Top
Begin typing your search above and press return to search.

Menkeu klaim aman dengan utang Rp9.138 T, Peneliti FITRA : Belum mencerminkan kondisi riil

Menkeu klaim aman dengan utang Rp9.138 T, Peneliti FITRA : Belum mencerminkan kondisi riil
X

ilustrasi utang negara 

Pernyataan Menteri Keuangan Purbaya Yudhi Sadewa yang menyebut posisi utang Pemerintah sebesar Rp9.138 triliun masih dalam kondisi aman, menuai tanggapan dari Forum Indonesia untuk Transparansi Anggaran (FITRA).

Purbaya sebelumnya menjelaskan bahwa indikator keamanan utang tidak diukur dari besarnya angka nominal, melainkan dari rasio utang terhadap Produk Domestik Bruto (PDB), yang saat ini berada di bawah 39 persen, jauh di bawah ambang batas risiko internasional sebesar 60 persen.

Menanggapi hal itu, Peneliti FITRA Badiul Hadi menilai klaim aman tersebut belum sepenuhnya mencerminkan kondisi keuangan negara dan perekonomian nasional.

“Kata aman ini sering digunakan karena Pemerintah memakai patokan rasio utang terhadap PDB yang memang masih di bawah 60 persen. Tapi yang menentukan sehat tidaknya fiskal bukan hanya angka itu, melainkan bagaimana utang digunakan dan seberapa kuat kemampuan negara membayarnya,” ujar Badiul dalam wawancara di Elshinta News and Talk edisi siang, Senin (13/10/2025).

Badiul menjelaskan, dalam APBN 2025, Pemerintah mengalokasikan sekitar Rp775 triliun untuk pembayaran utang, atau sekitar 15 persen dari total APBN. Menurutnya, porsi sebesar itu menunjukkan ketergantungan tinggi terhadap utang dan mempersempit ruang fiskal negara.

“Ketika Pemerintah selalu mengandalkan utang untuk menutup defisit APBN, itu justru mempersempit ruang fiskal dan membuat pengelolaan anggaran tidak lagi fleksibel,” jelasnya kepada Anchor Telni Rusmitantri.

Ia menambahkan, semakin sempitnya ruang fiskal membuat Pemerintah sulit memprioritaskan belanja untuk program yang langsung berdampak pada masyarakat. Badiul juga menanggapi komitmen Pemerintah yang mengklaim akan memperkuat efisiensi belanja negara untuk menekan ketergantungan terhadap utang. Ia menilai langkah tersebut penting, namun pelaksanaannya masih jauh dari optimal.
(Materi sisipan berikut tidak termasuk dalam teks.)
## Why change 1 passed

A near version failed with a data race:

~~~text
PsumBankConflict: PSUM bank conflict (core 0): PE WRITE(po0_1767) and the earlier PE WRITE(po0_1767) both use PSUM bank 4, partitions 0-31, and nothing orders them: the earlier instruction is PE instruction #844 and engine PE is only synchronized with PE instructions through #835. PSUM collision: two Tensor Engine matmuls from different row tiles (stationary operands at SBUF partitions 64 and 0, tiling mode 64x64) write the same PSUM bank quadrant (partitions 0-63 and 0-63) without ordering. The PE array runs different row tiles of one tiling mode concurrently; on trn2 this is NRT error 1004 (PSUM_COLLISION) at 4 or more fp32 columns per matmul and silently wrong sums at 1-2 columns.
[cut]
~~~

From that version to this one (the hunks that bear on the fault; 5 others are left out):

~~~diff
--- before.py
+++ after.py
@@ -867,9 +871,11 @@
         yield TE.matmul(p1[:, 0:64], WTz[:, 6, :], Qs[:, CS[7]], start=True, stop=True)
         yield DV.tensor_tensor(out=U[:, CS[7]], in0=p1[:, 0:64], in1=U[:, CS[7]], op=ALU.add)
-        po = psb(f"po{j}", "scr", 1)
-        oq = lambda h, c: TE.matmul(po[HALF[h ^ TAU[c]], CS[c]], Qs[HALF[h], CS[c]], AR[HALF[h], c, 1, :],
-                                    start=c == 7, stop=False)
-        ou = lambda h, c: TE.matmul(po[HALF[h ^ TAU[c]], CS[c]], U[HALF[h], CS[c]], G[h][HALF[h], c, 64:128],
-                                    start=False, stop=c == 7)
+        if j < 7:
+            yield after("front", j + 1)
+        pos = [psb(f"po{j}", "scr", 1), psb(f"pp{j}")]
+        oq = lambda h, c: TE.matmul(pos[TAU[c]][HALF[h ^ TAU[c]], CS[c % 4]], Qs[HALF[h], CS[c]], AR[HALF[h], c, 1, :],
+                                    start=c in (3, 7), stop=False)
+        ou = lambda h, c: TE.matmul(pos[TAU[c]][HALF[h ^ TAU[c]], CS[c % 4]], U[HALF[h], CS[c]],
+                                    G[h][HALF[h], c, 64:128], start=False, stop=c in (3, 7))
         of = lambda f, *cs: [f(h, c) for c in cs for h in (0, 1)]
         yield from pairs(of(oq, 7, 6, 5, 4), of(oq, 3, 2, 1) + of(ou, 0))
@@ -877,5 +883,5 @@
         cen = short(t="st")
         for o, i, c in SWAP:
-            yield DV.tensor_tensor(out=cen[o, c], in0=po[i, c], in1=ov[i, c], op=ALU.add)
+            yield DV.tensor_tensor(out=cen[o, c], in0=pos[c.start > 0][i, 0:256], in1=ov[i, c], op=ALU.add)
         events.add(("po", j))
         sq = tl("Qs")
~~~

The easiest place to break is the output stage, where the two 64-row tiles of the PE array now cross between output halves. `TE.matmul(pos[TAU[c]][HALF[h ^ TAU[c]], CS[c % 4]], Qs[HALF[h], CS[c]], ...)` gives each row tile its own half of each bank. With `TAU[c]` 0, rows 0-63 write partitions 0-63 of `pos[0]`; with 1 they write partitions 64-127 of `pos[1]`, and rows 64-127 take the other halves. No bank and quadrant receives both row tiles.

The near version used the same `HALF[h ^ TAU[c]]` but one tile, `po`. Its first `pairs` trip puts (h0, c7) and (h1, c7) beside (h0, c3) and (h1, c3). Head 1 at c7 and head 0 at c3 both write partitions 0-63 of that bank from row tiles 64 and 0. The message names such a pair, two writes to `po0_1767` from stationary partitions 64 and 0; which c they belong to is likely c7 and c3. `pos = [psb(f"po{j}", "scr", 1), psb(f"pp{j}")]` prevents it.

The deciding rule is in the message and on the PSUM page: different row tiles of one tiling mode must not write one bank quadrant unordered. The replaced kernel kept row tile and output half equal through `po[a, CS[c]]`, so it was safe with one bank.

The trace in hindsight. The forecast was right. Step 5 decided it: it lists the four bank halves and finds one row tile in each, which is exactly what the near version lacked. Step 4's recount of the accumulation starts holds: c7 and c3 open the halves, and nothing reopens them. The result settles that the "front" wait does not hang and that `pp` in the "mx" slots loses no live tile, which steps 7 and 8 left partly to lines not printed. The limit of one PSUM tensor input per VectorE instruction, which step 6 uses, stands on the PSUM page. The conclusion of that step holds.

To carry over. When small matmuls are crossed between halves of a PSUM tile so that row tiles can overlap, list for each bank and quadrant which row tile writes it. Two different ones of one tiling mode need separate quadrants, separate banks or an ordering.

“Efisiensi itu ideal, tapi sejauh mana komitmen itu dijalankan, perlu dikritisi. Pos belanja mandatori seperti gaji pegawai, pendidikan, dan kesehatan sulit diubah. Sehingga ruang efisiensi sebenarnya sempit,” katanya. “Tanpa efisiensi yang nyata, upaya mengurangi defisit dan kebutuhan utang baru akan sulit tercapai,” tambahnya.

Menanggapi optimisme Pemerintah yang menilai surplus neraca perdagangan dapat menjaga kemampuan membayar utang, Badiul berpendapat bahwa indikator tersebut tidak cukup kuat menjadi jaminan.
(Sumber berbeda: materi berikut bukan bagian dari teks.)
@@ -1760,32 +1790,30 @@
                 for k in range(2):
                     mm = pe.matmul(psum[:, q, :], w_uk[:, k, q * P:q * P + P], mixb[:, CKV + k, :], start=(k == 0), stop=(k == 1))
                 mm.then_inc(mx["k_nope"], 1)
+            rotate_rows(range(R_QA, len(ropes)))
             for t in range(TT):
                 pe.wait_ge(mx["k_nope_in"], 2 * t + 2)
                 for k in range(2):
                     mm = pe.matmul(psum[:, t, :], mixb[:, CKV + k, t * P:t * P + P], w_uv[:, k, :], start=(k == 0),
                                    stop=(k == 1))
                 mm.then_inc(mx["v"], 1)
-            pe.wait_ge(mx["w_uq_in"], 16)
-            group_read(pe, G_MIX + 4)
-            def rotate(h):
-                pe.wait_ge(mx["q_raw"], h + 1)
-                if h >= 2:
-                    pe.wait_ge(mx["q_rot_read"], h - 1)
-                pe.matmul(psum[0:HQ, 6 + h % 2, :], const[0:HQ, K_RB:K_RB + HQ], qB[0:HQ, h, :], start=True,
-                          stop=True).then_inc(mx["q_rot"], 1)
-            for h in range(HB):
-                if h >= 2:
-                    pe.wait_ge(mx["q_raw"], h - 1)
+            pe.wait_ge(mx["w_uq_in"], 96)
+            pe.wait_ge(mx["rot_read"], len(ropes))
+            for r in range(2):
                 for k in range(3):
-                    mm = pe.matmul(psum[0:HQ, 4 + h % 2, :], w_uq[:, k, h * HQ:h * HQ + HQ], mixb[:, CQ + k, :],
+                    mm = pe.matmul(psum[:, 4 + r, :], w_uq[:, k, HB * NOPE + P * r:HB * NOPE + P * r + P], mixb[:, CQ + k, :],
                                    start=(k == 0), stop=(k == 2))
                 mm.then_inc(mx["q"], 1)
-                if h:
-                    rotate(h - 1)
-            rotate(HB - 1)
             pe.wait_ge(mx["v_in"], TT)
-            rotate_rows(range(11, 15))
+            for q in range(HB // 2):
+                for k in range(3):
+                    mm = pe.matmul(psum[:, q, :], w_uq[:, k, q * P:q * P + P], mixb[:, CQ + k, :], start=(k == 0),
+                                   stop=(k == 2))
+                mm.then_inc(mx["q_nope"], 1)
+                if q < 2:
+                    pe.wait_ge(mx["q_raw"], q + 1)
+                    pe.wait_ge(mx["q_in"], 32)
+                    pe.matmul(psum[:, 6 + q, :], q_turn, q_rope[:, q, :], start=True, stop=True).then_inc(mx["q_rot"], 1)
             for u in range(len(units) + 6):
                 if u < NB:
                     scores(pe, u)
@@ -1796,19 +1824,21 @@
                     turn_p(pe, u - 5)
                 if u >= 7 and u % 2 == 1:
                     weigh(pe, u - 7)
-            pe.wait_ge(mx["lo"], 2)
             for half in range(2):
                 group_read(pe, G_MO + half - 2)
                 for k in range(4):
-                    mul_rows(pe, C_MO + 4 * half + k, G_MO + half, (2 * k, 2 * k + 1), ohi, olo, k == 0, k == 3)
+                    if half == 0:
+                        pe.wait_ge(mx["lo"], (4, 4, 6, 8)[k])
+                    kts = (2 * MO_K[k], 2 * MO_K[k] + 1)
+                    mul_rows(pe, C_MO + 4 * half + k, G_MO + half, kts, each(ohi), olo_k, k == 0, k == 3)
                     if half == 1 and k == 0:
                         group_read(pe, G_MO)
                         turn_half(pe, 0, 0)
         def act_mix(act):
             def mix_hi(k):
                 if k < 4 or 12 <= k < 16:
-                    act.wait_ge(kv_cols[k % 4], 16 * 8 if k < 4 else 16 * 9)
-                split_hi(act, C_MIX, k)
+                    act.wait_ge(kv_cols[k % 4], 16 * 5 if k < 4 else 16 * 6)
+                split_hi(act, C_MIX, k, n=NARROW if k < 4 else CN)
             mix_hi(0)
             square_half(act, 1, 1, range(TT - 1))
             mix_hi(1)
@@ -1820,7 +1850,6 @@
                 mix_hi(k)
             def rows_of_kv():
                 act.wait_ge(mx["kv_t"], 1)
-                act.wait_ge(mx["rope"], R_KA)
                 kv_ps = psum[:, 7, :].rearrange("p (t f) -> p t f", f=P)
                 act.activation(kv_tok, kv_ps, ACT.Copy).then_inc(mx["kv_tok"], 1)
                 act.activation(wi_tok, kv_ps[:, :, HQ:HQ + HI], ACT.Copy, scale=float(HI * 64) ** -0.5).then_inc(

“Surplus perdagangan memang positif, tapi cadangan devisa justru menurun karena digunakan untuk membayar utang luar negeri dan menahan pelemahan rupiah,” ungkapnya. Ia juga menyoroti kondisi ekonomi masyarakat yang belum membaik, terlihat dari daya beli yang rendah, tren PHK, dan perlambatan ekonomi, yang menandakan beban fiskal masih berat.
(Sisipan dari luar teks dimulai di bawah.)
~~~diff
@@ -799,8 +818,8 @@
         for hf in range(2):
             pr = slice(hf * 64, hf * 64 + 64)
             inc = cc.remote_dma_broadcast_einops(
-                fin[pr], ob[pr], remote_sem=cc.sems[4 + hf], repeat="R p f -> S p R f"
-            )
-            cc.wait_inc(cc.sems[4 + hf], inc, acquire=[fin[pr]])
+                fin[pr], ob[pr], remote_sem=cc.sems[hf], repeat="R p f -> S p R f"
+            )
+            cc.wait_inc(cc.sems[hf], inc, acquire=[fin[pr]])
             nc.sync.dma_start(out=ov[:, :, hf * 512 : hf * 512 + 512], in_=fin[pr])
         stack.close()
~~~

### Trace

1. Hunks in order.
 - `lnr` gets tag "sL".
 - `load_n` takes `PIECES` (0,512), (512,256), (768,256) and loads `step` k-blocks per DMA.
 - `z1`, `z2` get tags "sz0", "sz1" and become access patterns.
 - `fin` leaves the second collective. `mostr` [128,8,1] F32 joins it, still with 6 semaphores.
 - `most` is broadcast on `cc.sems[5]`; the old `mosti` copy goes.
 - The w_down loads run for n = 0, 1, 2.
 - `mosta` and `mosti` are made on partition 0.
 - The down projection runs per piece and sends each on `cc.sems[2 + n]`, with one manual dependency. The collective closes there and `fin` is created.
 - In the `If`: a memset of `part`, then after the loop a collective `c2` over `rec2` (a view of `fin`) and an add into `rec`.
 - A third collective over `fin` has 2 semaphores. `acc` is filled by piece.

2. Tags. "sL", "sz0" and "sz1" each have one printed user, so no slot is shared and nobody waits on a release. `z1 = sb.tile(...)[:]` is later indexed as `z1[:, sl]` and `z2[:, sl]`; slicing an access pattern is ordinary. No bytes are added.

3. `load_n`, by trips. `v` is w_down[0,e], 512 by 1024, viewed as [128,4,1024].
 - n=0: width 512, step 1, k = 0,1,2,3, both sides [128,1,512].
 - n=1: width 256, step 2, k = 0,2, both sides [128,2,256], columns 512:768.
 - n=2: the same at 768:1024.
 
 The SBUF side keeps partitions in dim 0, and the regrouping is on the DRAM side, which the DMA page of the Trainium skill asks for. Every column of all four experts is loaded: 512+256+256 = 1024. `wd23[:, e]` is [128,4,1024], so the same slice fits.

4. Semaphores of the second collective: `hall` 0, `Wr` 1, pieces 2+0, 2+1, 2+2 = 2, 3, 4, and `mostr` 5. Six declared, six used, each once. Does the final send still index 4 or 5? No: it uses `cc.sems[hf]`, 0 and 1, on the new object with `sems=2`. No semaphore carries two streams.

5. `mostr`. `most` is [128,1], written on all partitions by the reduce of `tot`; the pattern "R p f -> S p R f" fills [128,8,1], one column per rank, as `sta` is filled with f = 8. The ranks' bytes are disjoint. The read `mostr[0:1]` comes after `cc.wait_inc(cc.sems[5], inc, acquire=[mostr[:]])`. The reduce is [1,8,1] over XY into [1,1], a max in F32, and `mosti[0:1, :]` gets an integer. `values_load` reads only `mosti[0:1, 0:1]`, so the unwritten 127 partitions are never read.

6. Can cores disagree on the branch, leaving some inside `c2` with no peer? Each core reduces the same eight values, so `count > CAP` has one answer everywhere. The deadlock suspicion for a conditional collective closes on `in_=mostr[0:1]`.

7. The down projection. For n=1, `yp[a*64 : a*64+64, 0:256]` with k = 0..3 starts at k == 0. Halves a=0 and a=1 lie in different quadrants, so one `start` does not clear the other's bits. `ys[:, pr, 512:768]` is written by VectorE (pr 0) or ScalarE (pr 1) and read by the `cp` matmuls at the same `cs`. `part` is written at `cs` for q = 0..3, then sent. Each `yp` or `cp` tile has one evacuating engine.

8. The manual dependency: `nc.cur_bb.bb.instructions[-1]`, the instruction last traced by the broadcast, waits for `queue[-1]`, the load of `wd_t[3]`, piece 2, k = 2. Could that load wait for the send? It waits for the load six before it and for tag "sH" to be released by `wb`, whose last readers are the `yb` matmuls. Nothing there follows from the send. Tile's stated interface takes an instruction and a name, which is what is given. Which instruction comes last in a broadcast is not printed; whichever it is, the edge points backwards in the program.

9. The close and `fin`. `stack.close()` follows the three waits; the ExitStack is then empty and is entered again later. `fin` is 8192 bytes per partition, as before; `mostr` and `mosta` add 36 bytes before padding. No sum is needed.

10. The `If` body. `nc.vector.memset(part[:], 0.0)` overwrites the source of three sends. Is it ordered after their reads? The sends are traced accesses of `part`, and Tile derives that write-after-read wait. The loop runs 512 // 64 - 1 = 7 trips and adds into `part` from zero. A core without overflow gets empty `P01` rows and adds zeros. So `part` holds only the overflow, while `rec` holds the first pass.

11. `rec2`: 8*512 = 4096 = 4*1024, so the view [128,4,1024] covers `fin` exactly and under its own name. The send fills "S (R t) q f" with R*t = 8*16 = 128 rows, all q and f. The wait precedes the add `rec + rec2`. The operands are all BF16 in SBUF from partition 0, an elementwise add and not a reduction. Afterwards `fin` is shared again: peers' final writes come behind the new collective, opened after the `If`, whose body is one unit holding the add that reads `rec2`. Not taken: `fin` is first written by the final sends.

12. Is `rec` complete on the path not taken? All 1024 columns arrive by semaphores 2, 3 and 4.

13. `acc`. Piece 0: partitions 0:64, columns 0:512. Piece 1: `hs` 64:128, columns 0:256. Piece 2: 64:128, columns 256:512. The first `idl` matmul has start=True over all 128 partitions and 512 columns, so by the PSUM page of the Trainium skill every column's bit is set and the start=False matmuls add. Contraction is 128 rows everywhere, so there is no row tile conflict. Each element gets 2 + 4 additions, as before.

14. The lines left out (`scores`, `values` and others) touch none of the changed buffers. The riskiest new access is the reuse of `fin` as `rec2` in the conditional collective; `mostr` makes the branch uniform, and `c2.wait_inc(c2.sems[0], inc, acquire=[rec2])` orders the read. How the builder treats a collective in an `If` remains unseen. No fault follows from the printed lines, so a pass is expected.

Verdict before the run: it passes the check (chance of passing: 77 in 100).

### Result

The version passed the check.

Sebagai penutup, Badiul menegaskan bahwa secara administratif, posisi utang memang masih terkendali, tetapi belum bisa disebut aman secara substantif. “Bahwa terkendali mungkin iya, tapi kalau aman, menurut kami belum aman,” tegas Badiul.

Menurutnya, Pemerintah perlu memastikan setiap penarikan utang diarahkan ke sektor produktif agar memberikan nilai tambah bagi ekonomi dan masyarakat, bukan hanya sekadar menutup defisit anggaran.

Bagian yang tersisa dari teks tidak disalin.